Excerpts from a dataset:
:::::

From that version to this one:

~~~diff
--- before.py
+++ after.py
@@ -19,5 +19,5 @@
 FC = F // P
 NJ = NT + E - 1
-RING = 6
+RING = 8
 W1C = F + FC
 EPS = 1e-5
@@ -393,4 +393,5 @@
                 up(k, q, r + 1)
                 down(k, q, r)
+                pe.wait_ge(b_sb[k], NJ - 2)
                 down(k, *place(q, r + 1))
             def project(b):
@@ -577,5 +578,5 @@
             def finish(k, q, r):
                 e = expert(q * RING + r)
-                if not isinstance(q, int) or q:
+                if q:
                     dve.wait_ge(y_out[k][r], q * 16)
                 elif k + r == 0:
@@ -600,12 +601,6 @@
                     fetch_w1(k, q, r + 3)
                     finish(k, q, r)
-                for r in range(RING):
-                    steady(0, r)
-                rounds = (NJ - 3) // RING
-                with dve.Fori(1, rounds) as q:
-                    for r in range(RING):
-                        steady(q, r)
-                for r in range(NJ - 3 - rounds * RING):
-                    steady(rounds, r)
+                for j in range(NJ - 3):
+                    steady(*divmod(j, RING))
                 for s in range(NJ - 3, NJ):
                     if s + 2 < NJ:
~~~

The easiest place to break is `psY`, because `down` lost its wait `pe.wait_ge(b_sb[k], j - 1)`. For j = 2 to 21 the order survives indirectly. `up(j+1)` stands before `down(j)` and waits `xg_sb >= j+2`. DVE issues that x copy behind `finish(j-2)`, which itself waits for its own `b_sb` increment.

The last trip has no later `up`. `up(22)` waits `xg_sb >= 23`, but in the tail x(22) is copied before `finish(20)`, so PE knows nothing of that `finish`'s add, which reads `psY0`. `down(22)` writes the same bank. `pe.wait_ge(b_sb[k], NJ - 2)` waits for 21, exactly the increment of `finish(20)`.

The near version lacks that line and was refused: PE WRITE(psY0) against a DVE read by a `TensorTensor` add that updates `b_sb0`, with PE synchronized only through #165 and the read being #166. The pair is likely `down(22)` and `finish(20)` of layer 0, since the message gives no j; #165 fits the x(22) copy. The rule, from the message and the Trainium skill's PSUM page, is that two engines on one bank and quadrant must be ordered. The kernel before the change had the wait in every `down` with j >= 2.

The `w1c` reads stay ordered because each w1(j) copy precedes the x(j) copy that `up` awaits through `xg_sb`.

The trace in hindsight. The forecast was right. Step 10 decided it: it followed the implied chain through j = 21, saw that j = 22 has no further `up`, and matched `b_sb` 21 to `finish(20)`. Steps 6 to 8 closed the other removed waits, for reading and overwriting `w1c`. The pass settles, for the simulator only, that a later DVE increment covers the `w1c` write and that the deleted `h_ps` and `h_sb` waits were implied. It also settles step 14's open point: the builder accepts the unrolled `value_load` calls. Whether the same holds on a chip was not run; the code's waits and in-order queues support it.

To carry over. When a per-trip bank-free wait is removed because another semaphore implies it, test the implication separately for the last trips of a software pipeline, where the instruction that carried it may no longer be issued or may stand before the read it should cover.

:::::

What this task involves: Set down the records again, exactly.

Result for this task:
From that version to this one:

~~~diff
--- before.py
+++ after.py
@@ -19,5 +19,5 @@
 FC = F // P
 NJ = NT + E - 1
-RING = 6
+RING = 8
 W1C = F + FC
 EPS = 1e-5
@@ -393,4 +393,5 @@
                 up(k, q, r + 1)
                 down(k, q, r)
+                pe.wait_ge(b_sb[k], NJ - 2)
                 down(k, *place(q, r + 1))
             def project(b):
@@ -577,5 +578,5 @@
             def finish(k, q, r):
                 e = expert(q * RING + r)
-                if not isinstance(q, int) or q:
+                if q:
                     dve.wait_ge(y_out[k][r], q * 16)
                 elif k + r == 0:
@@ -600,12 +601,6 @@
                     fetch_w1(k, q, r + 3)
                     finish(k, q, r)
-                for r in range(RING):
-                    steady(0, r)
-                rounds = (NJ - 3) // RING
-                with dve.Fori(1, rounds) as q:
-                    for r in range(RING):
-                        steady(q, r)
-                for r in range(NJ - 3 - rounds * RING):
-                    steady(rounds, r)
+                for j in range(NJ - 3):
+                    steady(*divmod(j, RING))
                 for s in range(NJ - 3, NJ):
                     if s + 2 < NJ:
~~~

The easiest place to break is `psY`, because `down` lost its wait `pe.wait_ge(b_sb[k], j - 1)`. For j = 2 to 21 the order survives indirectly. `up(j+1)` stands before `down(j)` and waits `xg_sb >= j+2`. DVE issues that x copy behind `finish(j-2)`, which itself waits for its own `b_sb` increment.

The last trip has no later `up`. `up(22)` waits `xg_sb >= 23`, but in the tail x(22) is copied before `finish(20)`, so PE knows nothing of that `finish`'s add, which reads `psY0`. `down(22)` writes the same bank. `pe.wait_ge(b_sb[k], NJ - 2)` waits for 21, exactly the increment of `finish(20)`.

The near version lacks that line and was refused: PE WRITE(psY0) against a DVE read by a `TensorTensor` add that updates `b_sb0`, with PE synchronized only through #165 and the read being #166. The pair is likely `down(22)` and `finish(20)` of layer 0, since the message gives no j; #165 fits the x(22) copy. The rule, from the message and the Trainium skill's PSUM page, is that two engines on one bank and quadrant must be ordered. The kernel before the change had the wait in every `down` with j >= 2.

The `w1c` reads stay ordered because each w1(j) copy precedes the x(j) copy that `up` awaits through `xg_sb`.

The trace in hindsight. The forecast was right. Step 10 decided it: it followed the implied chain through j = 21, saw that j = 22 has no further `up`, and matched `b_sb` 21 to `finish(20)`. Steps 6 to 8 closed the other removed waits, for reading and overwriting `w1c`. The pass settles, for the simulator only, that a later DVE increment covers the `w1c` write and that the deleted `h_ps` and `h_sb` waits were implied. It also settles step 14's open point: the builder accepts the unrolled `value_load` calls. Whether the same holds on a chip was not run; the code's waits and in-order queues support it.

To carry over. When a per-trip bank-free wait is removed because another semaphore implies it, test the implication separately for the last trips of a software pipeline, where the instruction that carried it may no longer be issued or may stand before the read it should cover.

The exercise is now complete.